Hoffman Joshua D, Graff Rebecca E, Emami Nima C, Tai Caroline G, Passarelli Michael N, Hu Donglei, Huntsman Scott, Hadley Dexter, Leong Lancelote, Majumdar Arunabha, Zaitlen Noah, Ziv Elad, Witte John S
Department of Epidemiology and Biostatistics, University of California San Francisco, San Francisco, CA, United States of America.
Program in Biological and Medical Informatics, University of California San Francisco, San Francisco, CA, United States of America.
PLoS Genet. 2017 Mar 31;13(3):e1006690. doi: 10.1371/journal.pgen.1006690. eCollection 2017 Mar.
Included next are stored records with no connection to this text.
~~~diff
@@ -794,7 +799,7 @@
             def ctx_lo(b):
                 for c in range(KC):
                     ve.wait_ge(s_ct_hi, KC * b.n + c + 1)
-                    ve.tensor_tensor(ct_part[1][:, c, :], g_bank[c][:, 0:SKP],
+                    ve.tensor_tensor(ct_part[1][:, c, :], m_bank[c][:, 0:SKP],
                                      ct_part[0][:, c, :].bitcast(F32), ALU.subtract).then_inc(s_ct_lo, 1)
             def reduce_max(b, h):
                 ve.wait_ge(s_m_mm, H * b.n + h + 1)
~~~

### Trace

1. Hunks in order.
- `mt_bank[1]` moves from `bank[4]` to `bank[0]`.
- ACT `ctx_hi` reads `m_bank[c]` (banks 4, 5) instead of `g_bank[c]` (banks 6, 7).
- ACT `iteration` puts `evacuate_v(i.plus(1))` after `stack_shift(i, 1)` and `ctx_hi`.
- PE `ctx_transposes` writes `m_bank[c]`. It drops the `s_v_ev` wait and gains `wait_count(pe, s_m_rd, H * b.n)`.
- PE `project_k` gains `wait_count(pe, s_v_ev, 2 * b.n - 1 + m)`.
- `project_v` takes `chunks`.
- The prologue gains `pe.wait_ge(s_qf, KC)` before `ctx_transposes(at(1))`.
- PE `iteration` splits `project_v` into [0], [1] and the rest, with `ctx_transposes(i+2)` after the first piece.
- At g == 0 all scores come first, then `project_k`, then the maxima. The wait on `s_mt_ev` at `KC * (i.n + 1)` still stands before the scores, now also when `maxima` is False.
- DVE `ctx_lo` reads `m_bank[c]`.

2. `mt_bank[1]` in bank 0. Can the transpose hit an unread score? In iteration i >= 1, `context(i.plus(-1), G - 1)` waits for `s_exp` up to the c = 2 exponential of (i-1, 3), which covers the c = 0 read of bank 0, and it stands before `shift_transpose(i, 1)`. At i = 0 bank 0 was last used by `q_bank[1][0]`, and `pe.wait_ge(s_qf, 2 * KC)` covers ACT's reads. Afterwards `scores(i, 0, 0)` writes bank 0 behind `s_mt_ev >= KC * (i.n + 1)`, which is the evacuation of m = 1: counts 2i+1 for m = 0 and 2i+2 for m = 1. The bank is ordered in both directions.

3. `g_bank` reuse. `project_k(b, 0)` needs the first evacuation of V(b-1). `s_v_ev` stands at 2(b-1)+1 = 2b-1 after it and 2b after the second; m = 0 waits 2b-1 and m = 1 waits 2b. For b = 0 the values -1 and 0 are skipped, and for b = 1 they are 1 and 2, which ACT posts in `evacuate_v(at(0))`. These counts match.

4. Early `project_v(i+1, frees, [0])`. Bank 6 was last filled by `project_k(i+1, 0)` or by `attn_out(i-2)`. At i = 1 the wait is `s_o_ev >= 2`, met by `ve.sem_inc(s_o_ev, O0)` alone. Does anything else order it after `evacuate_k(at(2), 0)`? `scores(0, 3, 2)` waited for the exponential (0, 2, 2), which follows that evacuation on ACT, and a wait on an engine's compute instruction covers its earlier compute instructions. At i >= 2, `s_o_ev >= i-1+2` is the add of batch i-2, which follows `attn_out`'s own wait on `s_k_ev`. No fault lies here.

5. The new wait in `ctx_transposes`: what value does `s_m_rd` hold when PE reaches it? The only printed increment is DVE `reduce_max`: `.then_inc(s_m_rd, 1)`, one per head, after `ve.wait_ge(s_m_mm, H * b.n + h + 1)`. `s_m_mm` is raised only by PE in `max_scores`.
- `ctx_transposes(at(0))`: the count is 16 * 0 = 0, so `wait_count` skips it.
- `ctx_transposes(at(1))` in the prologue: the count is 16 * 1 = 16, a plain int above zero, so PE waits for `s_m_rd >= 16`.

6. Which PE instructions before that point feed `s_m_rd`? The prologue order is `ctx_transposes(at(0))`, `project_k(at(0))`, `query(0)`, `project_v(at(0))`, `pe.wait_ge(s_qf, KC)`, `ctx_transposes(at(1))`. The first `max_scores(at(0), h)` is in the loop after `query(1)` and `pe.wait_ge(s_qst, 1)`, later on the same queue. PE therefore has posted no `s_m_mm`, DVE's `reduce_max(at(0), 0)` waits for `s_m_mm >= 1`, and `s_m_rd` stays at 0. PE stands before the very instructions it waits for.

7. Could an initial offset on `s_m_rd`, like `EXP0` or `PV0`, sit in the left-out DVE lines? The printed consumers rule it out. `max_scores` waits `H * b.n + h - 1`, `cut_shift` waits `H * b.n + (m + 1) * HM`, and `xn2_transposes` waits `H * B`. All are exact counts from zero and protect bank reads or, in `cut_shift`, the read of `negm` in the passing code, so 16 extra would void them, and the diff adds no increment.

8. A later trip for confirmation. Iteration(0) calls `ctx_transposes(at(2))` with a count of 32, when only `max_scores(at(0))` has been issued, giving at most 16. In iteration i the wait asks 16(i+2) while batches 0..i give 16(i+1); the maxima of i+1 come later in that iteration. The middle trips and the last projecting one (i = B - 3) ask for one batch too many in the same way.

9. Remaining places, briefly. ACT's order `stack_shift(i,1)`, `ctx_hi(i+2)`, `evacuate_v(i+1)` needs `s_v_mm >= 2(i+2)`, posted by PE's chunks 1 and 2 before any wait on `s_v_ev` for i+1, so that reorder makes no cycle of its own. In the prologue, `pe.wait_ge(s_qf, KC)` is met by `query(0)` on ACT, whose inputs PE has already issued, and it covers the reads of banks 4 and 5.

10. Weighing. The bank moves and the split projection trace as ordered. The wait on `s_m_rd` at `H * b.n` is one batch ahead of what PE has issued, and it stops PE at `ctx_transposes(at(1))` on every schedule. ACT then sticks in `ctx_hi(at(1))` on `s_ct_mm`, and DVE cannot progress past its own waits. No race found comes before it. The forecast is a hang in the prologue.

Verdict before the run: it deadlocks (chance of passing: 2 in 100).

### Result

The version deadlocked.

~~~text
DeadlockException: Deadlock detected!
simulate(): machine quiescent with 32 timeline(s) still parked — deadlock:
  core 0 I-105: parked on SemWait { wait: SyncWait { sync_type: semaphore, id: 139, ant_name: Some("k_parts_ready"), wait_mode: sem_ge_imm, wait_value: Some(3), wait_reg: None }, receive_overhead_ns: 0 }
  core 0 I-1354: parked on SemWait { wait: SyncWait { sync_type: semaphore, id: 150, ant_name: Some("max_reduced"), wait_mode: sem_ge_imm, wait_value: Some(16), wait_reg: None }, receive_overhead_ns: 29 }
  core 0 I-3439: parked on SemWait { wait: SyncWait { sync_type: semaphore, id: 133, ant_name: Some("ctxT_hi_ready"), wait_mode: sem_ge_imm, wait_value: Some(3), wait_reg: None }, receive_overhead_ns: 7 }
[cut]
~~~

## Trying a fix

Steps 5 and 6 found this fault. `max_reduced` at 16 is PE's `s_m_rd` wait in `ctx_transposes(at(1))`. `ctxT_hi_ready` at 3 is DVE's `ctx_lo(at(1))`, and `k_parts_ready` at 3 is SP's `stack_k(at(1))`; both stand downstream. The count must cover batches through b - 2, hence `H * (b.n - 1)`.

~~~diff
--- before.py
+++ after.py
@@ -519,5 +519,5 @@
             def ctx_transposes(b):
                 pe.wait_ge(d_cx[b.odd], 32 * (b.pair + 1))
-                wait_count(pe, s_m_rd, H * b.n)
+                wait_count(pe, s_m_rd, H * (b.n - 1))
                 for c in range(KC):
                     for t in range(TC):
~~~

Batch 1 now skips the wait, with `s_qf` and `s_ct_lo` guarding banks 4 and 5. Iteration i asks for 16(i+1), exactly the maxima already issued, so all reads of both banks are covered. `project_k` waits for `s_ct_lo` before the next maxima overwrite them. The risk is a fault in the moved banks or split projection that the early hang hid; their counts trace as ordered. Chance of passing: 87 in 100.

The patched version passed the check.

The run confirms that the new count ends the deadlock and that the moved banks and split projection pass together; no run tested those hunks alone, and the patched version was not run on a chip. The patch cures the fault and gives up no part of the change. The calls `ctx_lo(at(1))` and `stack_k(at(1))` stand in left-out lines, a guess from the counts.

Breast cancer is the most common solid organ malignancy and the most frequent cause of cancer death among women worldwide. Previous research has yielded insights into its genetic etiology, but there remains a gap in the understanding of genetic factors that contribute to risk, and particularly in the biological mechanisms by which genetic variation modulates risk. The National Cancer Institute's "Up for a Challenge" (U4C) competition provided an opportunity to further elucidate the genetic basis of the disease. Our group leveraged the seven datasets made available by the U4C organizers and data from the publicly available UK Biobank cohort to examine associations between imputed gene expression and breast cancer risk. In particular, we used reference datasets describing the breast tissue and whole blood transcriptomes to impute expression levels in breast cancer cases and controls. In trans-ethnic meta-analyses of U4C and UK Biobank data, we found significant associations between breast cancer risk and the expression of RCCD1 (joint p-value: 3.6x10-06) and DHODH (p-value: 7.1x10-06) in breast tissue, as well as a suggestive association for ANKLE1 (p-value: 9.3x10-05). Expression of RCCD1 in whole blood was also suggestively associated with disease risk (p-value: 1.2x10-05), as were expression of ACAP1 (p-value: 1.9x10-05) and LRRC25 (p-value: 5.2x10-05). While genome-wide association studies (GWAS) have implicated RCCD1 and ANKLE1 in breast cancer risk, they have not identified the remaining three genes. Among the genetic variants that contributed to the predicted expression of the five genes, we found 23 nominally (p-value < 0.05) associated with breast cancer risk, among which 15 are not in high linkage disequilibrium with risk variants previously identified by GWAS. In summary, we used a transcriptome-based approach to investigate the genetic underpinnings of breast carcinogenesis. This approach provided an avenue for deciphering the functional relevance of genes and genetic variants involved in breast cancer.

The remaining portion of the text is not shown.